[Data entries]

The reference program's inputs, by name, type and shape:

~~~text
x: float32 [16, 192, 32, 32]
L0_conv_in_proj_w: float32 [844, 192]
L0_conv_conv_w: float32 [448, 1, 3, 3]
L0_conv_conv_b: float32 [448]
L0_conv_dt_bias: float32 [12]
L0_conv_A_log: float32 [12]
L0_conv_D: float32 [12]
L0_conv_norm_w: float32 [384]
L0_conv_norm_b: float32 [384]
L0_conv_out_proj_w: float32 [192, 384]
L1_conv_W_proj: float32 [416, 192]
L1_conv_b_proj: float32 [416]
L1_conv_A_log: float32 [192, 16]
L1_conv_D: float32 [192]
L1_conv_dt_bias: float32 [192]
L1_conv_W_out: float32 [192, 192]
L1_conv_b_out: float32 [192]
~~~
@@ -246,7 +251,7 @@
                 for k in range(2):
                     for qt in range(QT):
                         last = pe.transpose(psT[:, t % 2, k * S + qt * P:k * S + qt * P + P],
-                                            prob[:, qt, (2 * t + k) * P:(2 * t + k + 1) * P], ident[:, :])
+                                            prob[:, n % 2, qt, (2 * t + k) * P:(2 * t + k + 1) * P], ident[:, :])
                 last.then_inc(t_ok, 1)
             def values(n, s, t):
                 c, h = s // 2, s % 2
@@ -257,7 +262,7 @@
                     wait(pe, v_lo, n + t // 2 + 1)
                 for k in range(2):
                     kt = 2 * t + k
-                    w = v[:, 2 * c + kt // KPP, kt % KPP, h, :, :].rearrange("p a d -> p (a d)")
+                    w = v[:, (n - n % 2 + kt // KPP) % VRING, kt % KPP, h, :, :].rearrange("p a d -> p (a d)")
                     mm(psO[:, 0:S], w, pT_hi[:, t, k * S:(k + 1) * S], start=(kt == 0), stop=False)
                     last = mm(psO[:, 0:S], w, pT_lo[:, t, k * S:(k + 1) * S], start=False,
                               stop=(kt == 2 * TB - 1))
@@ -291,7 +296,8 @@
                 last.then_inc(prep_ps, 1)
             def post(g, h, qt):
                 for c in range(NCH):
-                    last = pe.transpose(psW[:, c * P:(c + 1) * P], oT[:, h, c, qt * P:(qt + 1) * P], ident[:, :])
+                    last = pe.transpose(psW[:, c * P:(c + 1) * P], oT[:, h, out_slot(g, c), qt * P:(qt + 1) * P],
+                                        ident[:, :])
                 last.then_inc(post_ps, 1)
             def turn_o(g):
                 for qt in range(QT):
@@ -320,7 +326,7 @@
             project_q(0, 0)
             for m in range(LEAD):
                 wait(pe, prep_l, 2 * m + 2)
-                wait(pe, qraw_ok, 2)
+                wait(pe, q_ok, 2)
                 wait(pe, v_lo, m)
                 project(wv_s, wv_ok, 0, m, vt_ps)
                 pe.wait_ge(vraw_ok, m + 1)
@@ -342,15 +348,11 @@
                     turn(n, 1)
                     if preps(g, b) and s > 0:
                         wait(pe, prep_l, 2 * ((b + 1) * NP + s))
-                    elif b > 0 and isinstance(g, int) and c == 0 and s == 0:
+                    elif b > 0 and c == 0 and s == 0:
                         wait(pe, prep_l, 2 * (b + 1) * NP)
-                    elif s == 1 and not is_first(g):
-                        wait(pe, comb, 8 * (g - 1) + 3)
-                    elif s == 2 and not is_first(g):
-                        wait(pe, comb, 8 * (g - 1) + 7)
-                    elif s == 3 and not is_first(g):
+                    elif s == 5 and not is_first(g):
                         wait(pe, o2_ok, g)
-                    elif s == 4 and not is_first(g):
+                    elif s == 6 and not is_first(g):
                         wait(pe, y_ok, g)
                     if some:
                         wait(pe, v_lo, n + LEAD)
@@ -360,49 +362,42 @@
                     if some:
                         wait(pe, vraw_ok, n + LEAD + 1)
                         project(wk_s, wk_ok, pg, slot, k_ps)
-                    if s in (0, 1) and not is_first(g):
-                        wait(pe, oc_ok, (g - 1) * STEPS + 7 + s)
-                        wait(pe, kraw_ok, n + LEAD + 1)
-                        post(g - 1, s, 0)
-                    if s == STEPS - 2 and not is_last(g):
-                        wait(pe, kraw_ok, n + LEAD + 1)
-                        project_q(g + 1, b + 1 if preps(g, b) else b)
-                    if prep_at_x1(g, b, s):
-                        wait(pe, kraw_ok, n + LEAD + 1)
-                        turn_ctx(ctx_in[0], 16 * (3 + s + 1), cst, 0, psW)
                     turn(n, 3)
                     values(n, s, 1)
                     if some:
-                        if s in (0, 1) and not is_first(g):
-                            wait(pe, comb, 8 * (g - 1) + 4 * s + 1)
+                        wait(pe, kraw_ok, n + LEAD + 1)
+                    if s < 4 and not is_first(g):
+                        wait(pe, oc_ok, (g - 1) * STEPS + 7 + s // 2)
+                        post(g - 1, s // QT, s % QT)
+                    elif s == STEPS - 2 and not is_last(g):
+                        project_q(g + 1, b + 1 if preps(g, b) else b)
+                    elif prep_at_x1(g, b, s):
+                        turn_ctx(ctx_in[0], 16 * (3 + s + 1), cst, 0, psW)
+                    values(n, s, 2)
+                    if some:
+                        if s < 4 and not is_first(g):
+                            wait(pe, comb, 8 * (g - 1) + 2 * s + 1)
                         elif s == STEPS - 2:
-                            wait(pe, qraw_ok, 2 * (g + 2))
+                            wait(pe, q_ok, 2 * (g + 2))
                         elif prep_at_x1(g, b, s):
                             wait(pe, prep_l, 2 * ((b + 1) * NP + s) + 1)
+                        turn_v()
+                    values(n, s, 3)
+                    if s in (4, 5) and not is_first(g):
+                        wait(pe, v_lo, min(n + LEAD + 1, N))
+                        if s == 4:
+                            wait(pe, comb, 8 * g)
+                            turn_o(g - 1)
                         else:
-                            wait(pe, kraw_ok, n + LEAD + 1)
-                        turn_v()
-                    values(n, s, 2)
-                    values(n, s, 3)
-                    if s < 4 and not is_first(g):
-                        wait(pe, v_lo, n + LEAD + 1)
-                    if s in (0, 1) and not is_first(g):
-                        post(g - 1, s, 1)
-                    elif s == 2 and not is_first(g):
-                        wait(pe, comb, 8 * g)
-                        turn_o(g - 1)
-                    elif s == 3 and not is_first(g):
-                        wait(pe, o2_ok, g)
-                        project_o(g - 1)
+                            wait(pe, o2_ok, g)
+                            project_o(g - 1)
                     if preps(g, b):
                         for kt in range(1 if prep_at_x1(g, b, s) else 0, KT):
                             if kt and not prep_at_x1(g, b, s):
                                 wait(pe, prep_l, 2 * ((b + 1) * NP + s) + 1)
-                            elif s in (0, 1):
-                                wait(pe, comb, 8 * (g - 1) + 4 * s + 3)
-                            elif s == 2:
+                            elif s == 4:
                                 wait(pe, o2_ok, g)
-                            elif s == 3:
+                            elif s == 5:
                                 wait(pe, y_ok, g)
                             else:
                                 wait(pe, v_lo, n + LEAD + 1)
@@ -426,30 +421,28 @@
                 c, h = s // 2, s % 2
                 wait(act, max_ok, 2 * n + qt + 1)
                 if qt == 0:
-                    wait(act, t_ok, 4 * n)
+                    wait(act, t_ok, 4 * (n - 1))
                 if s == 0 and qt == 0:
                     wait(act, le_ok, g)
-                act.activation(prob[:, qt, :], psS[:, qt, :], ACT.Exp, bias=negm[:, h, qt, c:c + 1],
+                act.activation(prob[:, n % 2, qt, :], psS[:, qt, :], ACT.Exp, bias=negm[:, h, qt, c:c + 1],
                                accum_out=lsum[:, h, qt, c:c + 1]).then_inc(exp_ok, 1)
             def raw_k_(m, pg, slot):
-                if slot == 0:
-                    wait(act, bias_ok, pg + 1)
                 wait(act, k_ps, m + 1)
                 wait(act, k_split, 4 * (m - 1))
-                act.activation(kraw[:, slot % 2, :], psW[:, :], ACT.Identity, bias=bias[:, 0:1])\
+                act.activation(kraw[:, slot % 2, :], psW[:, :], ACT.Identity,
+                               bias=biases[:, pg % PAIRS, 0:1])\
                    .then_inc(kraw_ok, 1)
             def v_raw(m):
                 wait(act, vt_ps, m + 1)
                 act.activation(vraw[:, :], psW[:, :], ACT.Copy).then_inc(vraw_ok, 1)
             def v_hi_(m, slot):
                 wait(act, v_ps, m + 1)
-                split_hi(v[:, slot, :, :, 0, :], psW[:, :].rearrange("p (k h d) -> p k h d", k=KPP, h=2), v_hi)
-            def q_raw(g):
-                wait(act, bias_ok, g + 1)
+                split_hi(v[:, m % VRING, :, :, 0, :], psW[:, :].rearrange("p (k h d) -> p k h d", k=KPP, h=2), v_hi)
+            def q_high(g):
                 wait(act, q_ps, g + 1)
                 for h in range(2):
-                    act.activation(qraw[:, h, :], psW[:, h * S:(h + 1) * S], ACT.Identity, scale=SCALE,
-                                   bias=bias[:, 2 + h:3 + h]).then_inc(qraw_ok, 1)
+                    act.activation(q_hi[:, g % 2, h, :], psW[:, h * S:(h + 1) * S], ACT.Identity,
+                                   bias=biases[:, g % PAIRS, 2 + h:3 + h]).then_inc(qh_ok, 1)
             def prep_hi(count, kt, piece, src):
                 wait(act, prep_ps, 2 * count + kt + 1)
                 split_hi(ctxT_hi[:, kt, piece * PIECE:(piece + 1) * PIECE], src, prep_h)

◆ **Exercise directions**: Set down exactly the lines that begin with the one containing "bias_ok, g + 1)" and end with the last line above, and no others.

◆ **Exercise answer**:
-                wait(act, bias_ok, g + 1)
+                split_hi(v[:, m % VRING, :, :, 0, :], psW[:, :].rearrange("p (k h d) -> p k h d", k=KPP, h=2), v_hi)
+            def q_high(g):
                 wait(act, q_ps, g + 1)
                 for h in range(2):
-                    act.activation(qraw[:, h, :], psW[:, h * S:(h + 1) * S], ACT.Identity, scale=SCALE,
-                                   bias=bias[:, 2 + h:3 + h]).then_inc(qraw_ok, 1)
+                    act.activation(q_hi[:, g % 2, h, :], psW[:, h * S:(h + 1) * S], ACT.Identity,
+                                   bias=biases[:, g % PAIRS, 2 + h:3 + h]).then_inc(qh_ok, 1)
             def prep_hi(count, kt, piece, src):
                 wait(act, prep_ps, 2 * count + kt + 1)
                 split_hi(ctxT_hi[:, kt, piece * PIECE:(piece + 1) * PIECE], src, prep_h)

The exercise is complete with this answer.